When Paperwork Becomes a Three-Century Problem
In the annals of diplomatic blunders, few can match the sheer absurdity of a war that lasted longer than the entire existence of the United States—not because anyone was actually fighting, but because nobody remembered to officially end it.
The year was 1651, and England was in the throes of civil war. Oliver Cromwell's forces were mopping up the last Royalist strongholds, including the remote Isles of Scilly, a cluster of tiny islands off the coast of Cornwall. The Dutch, ever the opportunists, had been supporting the Royalists with naval raids and supply runs to these far-flung outposts.
Photo: Oliver Cromwell, via assets.mycast.io
Photo: Isles of Scilly, via www.fiat.co.uk
When Admiral Maarten Tromp arrived with his Dutch fleet to harass Cromwell's ships around the Scillies, he found himself in an unusual situation. The main war was winding down, but these islands were still technically hostile territory. So, with the bureaucratic precision that would make any government clerk proud, Tromp formally declared war on the Isles of Scilly on March 30, 1651.
Photo: Maarten Tromp, via colordrop.io
The War Nobody Fought
What followed was perhaps history's most anticlimactic military campaign. The Dutch fleet sailed around the islands for a few months, occasionally exchanging cannon fire with Royalist positions, but never actually landed or engaged in any serious combat. When Cromwell's forces finally took control of the Scillies later that year, the Dutch simply sailed away.
The English Civil War officially ended in 1651, and by 1654, England and the Dutch Republic had signed the Treaty of Westminster, formally ending hostilities between the two nations. Diplomats shook hands, documents were signed, and everyone went home satisfied that peace had been restored.
Everyone, that is, except for the 2,000 residents of the Isles of Scilly, who had apparently been forgotten entirely.
The Bureaucratic Black Hole
For the next three centuries, while empires rose and fell, while America fought its Revolution and Civil War, while two World Wars reshaped the globe, the tiny Isles of Scilly remained technically at war with the Netherlands. Not that anyone noticed.
The islands went about their business—farming, fishing, and welcoming the occasional tourist—completely oblivious to their unique status as Europe's longest-running combat zone. The Dutch, for their part, seemed equally unaware that they were still technically at war with a collection of islands whose combined population wouldn't fill a small-town high school gymnasium.
This might have continued indefinitely if not for Roy Duncan, a local historian and chairman of the Isles of Scilly Council, who in 1985 stumbled across this remarkable oversight while researching the islands' history. Duncan discovered that while England and the Netherlands had made peace decades ago, no one had bothered to include the Scillies in the treaty.
Diplomacy Gets a Do-Over
Rather than simply ignoring this historical curiosity, Duncan decided to do something about it.
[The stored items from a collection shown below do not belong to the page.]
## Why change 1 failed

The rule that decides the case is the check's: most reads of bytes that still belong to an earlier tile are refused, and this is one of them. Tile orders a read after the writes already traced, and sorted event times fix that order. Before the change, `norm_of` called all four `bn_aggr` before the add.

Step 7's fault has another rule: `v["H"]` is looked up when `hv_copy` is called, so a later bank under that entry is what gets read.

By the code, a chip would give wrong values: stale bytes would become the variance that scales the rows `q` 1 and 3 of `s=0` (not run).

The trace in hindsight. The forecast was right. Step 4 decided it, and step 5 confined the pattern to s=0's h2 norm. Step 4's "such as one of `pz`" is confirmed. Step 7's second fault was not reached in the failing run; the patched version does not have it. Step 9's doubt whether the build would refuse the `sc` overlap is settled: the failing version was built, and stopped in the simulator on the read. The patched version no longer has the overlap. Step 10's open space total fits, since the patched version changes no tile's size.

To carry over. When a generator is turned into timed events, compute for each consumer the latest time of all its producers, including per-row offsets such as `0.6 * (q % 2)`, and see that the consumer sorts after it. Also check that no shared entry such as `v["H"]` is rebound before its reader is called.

He contacted the Dutch Embassy in London, explaining the situation with what one can only imagine was a mixture of embarrassment and amusement.
The Dutch response was characteristically pragmatic and good-humored. Ambassador Jonkheer Huydecoper agreed that this 334-year-old oversight needed correction and announced he would personally travel to the Scillies to sign a formal peace treaty.
On April 17, 1986, Ambassador Huydecoper arrived on St. Mary's, the largest of the Scilly Islands, for what must rank as one of history's most unusual diplomatic missions. In a ceremony attended by local officials, curious residents, and bemused journalists, he formally signed a declaration of peace, officially ending the longest war in recorded history.
The Aftermath of Peace
The signing ceremony was refreshingly brief and cordial—a stark contrast to the typical pomp and circumstance of international diplomacy. There were no reparations to discuss, no prisoners to exchange, no territories to redraw. Just a simple acknowledgment that sometimes, bureaucracy can create the most absurd situations imaginable.
The Dutch ambassador reportedly joked that he was relieved the Scilly Islanders hadn't been charging interest on 335 years of unpaid war reparations. Local officials, equally amused, assured him that they harbored no hard feelings about the extended conflict.
Lessons from the World's Politest War
The Scilly-Dutch War serves as a perfect reminder that sometimes the most extraordinary stories are hiding in plain sight, waiting for someone curious enough to dig through dusty archives and question why things are the way they are.
It also demonstrates the peculiar power of bureaucratic oversight. In an age when we worry about government surveillance and digital tracking, it's oddly comforting to know that sometimes, entire wars can slip through the cracks simply because someone forgot to file the right paperwork.
Today, relations between the Netherlands and the Isles of Scilly are presumably excellent, though one suspects that local officials now keep much better track of their international commitments. And somewhere in the Dutch Foreign Ministry archives sits what might be the most unnecessary peace treaty ever signed—proof that sometimes, the strangest truths are the ones that take three centuries to discover.